++++ Materials provided ++++
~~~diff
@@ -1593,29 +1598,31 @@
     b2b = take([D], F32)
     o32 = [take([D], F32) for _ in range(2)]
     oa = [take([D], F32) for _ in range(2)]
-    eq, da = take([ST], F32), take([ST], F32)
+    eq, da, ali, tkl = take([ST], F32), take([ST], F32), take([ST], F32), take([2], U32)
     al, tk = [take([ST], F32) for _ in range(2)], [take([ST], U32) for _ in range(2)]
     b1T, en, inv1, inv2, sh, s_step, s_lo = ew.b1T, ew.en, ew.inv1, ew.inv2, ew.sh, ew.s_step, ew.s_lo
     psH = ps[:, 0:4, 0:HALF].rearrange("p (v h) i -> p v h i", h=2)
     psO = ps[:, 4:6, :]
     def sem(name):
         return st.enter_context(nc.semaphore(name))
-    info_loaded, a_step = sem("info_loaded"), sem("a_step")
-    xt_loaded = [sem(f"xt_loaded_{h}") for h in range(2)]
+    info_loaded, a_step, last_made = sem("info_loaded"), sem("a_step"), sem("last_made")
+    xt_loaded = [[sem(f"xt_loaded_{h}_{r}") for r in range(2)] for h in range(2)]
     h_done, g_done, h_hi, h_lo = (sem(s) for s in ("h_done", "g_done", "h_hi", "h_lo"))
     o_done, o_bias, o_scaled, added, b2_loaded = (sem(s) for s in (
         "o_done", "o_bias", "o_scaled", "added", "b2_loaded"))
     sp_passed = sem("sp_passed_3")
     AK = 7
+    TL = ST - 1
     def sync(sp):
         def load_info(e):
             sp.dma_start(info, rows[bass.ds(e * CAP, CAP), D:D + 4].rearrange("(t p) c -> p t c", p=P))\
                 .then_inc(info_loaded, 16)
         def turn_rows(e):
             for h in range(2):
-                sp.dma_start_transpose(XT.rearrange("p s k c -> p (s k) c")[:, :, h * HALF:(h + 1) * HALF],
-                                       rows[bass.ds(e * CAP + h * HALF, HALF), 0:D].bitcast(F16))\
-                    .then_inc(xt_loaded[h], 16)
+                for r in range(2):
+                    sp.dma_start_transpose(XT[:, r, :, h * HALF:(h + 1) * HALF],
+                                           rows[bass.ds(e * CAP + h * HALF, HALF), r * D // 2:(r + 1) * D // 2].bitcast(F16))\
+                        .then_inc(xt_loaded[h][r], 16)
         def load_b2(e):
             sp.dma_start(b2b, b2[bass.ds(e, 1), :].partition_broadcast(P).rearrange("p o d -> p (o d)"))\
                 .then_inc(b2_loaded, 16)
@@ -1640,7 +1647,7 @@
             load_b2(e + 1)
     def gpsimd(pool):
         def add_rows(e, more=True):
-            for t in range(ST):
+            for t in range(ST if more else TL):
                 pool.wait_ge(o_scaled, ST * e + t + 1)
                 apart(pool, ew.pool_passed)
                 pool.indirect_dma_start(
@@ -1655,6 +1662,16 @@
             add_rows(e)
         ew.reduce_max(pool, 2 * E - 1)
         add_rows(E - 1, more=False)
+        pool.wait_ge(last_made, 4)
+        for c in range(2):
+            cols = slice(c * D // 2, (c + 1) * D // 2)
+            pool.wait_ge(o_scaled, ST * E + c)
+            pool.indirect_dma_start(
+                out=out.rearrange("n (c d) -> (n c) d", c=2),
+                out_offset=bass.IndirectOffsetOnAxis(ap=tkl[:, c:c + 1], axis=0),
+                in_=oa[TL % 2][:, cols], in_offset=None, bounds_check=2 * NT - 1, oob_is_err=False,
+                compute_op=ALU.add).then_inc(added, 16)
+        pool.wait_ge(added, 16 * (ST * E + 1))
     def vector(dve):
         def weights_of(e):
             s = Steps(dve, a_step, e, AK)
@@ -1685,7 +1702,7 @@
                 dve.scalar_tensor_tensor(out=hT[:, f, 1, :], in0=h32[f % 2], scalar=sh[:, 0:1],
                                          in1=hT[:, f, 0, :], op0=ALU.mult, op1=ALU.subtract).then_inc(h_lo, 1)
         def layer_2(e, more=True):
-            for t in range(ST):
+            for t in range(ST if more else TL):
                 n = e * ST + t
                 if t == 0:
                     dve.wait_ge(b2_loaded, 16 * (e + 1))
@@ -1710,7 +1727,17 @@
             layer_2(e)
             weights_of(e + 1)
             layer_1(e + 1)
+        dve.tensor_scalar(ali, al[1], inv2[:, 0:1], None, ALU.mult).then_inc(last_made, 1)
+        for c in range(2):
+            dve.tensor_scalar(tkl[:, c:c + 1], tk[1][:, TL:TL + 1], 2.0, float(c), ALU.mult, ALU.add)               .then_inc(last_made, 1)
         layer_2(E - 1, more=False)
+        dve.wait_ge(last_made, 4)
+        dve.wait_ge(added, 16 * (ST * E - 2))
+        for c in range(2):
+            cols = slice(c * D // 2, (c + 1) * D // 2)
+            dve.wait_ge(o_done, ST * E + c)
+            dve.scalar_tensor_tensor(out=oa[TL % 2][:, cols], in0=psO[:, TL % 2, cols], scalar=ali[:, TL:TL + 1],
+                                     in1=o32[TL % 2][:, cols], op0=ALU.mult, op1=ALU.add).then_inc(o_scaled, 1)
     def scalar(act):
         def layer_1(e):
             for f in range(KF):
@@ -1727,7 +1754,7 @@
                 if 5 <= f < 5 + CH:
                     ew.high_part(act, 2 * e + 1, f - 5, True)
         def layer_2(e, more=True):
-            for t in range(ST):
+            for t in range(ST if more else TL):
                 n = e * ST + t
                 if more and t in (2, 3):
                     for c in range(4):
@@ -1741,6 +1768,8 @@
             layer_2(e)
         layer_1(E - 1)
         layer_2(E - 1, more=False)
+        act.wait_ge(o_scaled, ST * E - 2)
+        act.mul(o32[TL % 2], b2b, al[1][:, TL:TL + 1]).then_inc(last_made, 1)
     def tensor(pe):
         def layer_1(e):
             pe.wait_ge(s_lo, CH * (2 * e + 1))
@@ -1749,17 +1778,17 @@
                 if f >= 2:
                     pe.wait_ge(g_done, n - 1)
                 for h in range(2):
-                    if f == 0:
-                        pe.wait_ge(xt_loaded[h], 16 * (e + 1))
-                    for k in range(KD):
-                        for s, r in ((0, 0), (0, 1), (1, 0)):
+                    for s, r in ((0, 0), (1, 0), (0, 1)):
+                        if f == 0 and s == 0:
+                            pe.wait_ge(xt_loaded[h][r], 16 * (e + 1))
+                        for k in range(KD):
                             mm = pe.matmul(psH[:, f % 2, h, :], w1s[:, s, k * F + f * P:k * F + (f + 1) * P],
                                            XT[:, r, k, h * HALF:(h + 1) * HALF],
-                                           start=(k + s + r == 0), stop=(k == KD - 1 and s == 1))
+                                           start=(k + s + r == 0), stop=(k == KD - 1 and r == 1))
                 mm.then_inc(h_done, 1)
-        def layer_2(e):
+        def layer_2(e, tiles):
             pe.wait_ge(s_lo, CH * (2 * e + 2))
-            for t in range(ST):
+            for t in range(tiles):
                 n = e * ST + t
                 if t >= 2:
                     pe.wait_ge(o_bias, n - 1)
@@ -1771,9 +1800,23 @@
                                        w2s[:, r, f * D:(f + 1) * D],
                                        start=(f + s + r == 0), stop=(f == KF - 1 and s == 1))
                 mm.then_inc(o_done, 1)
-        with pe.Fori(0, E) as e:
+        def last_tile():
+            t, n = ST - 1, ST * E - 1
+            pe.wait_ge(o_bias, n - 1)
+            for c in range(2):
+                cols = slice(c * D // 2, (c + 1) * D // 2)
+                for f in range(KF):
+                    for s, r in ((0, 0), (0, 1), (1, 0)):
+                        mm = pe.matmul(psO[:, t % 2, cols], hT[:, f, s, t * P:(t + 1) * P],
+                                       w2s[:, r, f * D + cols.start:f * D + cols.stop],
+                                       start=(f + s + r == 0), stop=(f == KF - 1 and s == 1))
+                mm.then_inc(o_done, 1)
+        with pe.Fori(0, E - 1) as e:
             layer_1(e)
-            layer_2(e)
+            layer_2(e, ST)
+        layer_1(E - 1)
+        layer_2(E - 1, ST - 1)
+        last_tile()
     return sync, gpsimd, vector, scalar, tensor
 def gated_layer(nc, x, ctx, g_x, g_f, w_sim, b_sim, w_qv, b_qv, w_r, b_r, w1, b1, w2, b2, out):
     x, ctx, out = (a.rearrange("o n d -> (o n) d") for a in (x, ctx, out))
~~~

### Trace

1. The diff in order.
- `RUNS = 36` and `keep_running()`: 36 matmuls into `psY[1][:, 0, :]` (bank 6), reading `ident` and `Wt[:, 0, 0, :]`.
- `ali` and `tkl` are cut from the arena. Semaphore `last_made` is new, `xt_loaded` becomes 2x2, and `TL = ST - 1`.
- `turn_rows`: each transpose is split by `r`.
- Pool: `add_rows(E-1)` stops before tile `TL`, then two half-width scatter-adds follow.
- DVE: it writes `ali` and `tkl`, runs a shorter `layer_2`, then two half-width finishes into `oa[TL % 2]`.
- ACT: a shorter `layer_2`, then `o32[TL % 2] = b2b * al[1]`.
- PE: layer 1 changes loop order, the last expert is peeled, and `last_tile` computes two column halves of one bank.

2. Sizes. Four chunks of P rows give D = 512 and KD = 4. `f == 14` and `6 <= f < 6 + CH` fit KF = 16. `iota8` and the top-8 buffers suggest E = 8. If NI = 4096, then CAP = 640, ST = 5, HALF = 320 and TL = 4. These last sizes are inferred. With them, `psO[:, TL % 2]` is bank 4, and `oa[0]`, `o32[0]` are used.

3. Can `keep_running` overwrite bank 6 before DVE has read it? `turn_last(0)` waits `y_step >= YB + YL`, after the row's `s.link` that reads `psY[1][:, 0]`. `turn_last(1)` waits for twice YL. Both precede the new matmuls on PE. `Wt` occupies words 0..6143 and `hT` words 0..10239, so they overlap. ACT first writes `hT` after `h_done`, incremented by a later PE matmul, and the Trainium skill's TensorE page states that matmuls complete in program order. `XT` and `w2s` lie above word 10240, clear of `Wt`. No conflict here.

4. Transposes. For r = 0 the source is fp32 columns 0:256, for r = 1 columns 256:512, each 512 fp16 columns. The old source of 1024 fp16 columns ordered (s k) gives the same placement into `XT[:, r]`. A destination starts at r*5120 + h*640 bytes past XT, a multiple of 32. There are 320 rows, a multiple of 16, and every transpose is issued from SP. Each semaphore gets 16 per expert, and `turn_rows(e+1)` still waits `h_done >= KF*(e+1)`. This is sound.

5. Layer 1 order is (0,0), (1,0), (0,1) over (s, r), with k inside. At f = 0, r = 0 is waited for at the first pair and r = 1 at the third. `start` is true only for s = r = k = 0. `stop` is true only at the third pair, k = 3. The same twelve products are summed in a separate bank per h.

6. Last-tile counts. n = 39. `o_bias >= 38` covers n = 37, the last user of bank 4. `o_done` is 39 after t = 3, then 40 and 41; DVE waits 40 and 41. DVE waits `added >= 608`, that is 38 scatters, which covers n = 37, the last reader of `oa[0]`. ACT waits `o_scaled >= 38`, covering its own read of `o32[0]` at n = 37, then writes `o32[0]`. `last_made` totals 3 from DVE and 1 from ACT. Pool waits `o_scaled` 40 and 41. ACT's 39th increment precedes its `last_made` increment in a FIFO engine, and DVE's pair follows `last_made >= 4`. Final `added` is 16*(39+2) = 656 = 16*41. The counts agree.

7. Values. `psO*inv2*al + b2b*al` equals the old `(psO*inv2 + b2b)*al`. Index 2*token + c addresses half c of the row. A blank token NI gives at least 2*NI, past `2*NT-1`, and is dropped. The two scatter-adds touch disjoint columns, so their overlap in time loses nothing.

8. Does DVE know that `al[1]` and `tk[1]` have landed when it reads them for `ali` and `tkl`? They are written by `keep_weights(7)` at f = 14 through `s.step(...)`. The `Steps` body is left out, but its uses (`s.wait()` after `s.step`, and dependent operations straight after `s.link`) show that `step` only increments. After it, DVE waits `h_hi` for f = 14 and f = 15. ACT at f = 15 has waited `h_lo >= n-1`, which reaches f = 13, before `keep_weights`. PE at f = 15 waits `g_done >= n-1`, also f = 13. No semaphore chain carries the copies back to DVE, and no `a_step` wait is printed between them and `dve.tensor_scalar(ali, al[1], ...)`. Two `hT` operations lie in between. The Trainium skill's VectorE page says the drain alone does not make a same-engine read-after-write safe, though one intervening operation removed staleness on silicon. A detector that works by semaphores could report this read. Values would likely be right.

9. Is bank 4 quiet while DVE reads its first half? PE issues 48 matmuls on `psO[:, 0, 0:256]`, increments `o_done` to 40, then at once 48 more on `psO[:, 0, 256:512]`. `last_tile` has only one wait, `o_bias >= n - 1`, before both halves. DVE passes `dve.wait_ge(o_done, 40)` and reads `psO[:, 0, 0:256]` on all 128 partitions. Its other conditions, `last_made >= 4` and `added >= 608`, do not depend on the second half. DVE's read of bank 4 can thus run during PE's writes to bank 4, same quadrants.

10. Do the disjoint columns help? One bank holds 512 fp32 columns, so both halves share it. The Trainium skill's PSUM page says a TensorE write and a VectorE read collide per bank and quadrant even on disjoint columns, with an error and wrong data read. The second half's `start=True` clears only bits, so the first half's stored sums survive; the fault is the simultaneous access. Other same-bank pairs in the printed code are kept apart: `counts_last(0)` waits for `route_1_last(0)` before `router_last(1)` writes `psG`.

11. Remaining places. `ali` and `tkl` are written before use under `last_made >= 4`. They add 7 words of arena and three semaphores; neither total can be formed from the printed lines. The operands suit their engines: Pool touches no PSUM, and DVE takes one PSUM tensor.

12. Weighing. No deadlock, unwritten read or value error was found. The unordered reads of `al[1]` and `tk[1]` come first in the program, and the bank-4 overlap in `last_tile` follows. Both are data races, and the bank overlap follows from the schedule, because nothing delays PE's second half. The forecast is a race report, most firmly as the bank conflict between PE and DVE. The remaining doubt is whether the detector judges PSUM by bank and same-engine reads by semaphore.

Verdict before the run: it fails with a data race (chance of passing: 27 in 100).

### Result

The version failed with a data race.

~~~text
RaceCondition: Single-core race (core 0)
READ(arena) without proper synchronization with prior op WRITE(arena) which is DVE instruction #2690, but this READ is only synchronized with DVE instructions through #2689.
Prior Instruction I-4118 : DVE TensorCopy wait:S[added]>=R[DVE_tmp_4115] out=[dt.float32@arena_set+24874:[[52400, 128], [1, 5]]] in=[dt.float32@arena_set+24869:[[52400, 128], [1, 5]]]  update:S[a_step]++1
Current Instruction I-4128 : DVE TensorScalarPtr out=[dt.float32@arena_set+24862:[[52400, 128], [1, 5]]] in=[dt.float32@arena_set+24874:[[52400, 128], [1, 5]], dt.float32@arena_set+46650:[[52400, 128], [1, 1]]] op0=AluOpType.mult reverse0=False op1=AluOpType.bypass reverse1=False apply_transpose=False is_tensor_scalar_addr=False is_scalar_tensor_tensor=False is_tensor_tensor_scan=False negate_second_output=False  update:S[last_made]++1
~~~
++++
* [Task requirements]:
Would you copy out exactly the lines above that start at the one containing "9. Is bank 4" and end at the one containing "11. Remaining places.", inclusive?

* [Your response]:
9. Is bank 4 quiet while DVE reads its first half? PE issues 48 matmuls on `psO[:, 0, 0:256]`, increments `o_done` to 40, then at once 48 more on `psO[:, 0, 256:512]`. `last_tile` has only one wait, `o_bias >= n - 1`, before both halves. DVE passes `dve.wait_ge(o_done, 40)` and reads `psO[:, 0, 0:256]` on all 128 partitions. Its other conditions, `last_made >= 4` and `added >= 608`, do not depend on the second half. DVE's read of bank 4 can thus run during PE's writes to bank 4, same quadrants.

10. Do the disjoint columns help? One bank holds 512 fp32 columns, so both halves share it. The Trainium skill's PSUM page says a TensorE write and a VectorE read collide per bank and quadrant even on disjoint columns, with an error and wrong data read. The second half's `start=True` clears only bits, so the first half's stored sums survive; the fault is the simultaneous access. Other same-bank pairs in the printed code are kept apart: `counts_last(0)` waits for `route_1_last(0)` before `router_last(1)` writes `psG`.

11. Remaining places. `ali` and `tkl` are written before use under `last_made >= 4`. They add 7 words of arena and three semaphores; neither total can be formed from the printed lines. The operands suit their engines: Pool touches no PSUM, and DVE takes one PSUM tensor.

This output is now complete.